Quando e come è sorto il nostro popolare e giornaliero mercato annonario? Fra tutti è certo il più giovane, e per chi non lo sapesse diremo che rappresenta l’ultimo ricordo dei locali della nostra famosa Fiera che tra il 600 e il 700 rese nota Alessandria in tutta l’Europa. La Fiera sorta nel 1525, era dapprima installata sulla piazza di S. Giuseppe, dietro al Duomo vecchio (all’incirca odierna Prefettura); nel 600 prese stabile dimora a Porta Marengo e nel 1661, in locali più spaziosi presso Porta Genovese. Così Alessandria ebbe due diverse Contrade intitolate alla Fiera: l’una Vecchia (v. Dante) e l’altra Nuova (v. Roma). Risulta che sul finire del 700 il cosidetto Quartiere della Fiera era chiuso da ben 4 strade: Roma, S. Lorenzo, S. Giovannino (v. Legnano) e Suore di Pozzolo (v. Bergamo); aveva 120 botteghe interne, sale di ritrovo, caffetterie e grandi magazzini. (oggi l’Upim occupa proprio uno dei vecchi Saloni della Fiera). Ancora nel 1770, l’Arch. Caselli provvide a nuovi locali con due ingressi in v. S. Lorenzo e v. Roma.

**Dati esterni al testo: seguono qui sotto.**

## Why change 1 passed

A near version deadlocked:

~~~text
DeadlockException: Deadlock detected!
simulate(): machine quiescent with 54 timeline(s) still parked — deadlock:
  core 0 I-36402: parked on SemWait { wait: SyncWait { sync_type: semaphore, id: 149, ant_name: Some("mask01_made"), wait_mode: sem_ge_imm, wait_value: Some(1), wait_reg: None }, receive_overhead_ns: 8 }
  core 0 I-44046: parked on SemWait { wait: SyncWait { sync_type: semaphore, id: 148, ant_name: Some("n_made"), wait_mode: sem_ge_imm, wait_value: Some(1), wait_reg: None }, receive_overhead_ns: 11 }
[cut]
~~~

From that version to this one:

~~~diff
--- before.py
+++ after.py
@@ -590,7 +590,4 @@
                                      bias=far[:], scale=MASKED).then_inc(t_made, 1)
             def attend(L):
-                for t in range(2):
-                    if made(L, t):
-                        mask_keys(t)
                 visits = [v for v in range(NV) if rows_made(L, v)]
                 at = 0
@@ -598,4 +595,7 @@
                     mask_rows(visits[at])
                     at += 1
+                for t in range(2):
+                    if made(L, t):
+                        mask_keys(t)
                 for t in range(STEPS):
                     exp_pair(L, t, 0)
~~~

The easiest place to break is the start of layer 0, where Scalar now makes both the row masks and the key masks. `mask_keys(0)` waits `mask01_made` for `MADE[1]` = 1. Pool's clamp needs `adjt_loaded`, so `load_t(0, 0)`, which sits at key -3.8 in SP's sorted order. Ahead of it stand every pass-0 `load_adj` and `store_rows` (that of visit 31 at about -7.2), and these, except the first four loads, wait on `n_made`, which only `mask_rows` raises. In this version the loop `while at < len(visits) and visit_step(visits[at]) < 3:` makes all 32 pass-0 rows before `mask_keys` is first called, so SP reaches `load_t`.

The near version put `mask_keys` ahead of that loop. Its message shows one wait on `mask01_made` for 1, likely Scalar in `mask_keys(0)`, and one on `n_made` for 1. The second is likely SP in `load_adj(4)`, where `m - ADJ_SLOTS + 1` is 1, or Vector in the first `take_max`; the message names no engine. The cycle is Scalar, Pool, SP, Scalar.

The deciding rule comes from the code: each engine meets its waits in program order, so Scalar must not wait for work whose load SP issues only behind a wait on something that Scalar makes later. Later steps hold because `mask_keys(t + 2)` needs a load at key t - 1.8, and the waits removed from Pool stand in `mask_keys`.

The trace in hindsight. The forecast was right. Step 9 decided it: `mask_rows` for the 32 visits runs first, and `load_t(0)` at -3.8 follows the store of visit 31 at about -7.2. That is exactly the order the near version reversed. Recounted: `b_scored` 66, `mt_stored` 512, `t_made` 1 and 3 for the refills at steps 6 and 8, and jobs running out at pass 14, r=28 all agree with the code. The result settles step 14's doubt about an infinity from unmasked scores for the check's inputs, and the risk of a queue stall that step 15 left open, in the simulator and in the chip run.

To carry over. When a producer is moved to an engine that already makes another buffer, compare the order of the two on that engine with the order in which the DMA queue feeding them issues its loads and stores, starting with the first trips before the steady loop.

Ogni attività cessa nel 1794 in seguito agli avvenimenti di Francia: purtroppo è la fine di ogni splendore. Nel 1813 Napoleone vi alloggia i suoi soldati e scomparso il Dipartimento di Marengo, si inizia nel 1816, l’attuale mercato; sono per primi i macellai che vi aprono le loro botteghe con annessa ghiacciaia dove d’inverno si conservano i lastroni di ghiaccio del Tanaro e la neve dei bastioni! Nel 1818 diversi locali sono affittati come abitazione e l’anno appresso quello che rimane diventa foro granario. Invano però si tenta trasferirvi anche il mercato del grano che rimane in Piazzetta della Lega.
Nel 1857 il Comune decide di vendere ai privati il lato di v. Roma e quella di v. S. Giovannino; nel primo sorgono case e palazzi, nell’altro si installano diversi artigiani: per tutti ricordiamo i Fratelli Negri, battiferri rinomati. Quando poi in v. Legnano ospiterà in miseri tuguri i ragazzi spazzacamini, per il popolo diventerà la “strà di spasacamèn”!
Nel 1878 si apre infine il grande mercato annonario che riunisce carni e pesci, pollame e uova (già in piazza S. Stefano), verdura e frutta (già in p.za Reale). Allora la v. Verdi, già Palazzo di Città o del Teatro, era detta la strada della Frutta e tutt’ora nel cortile del Cinema Alessandrino si vedono taluni magazzini dei mercanti del tempo.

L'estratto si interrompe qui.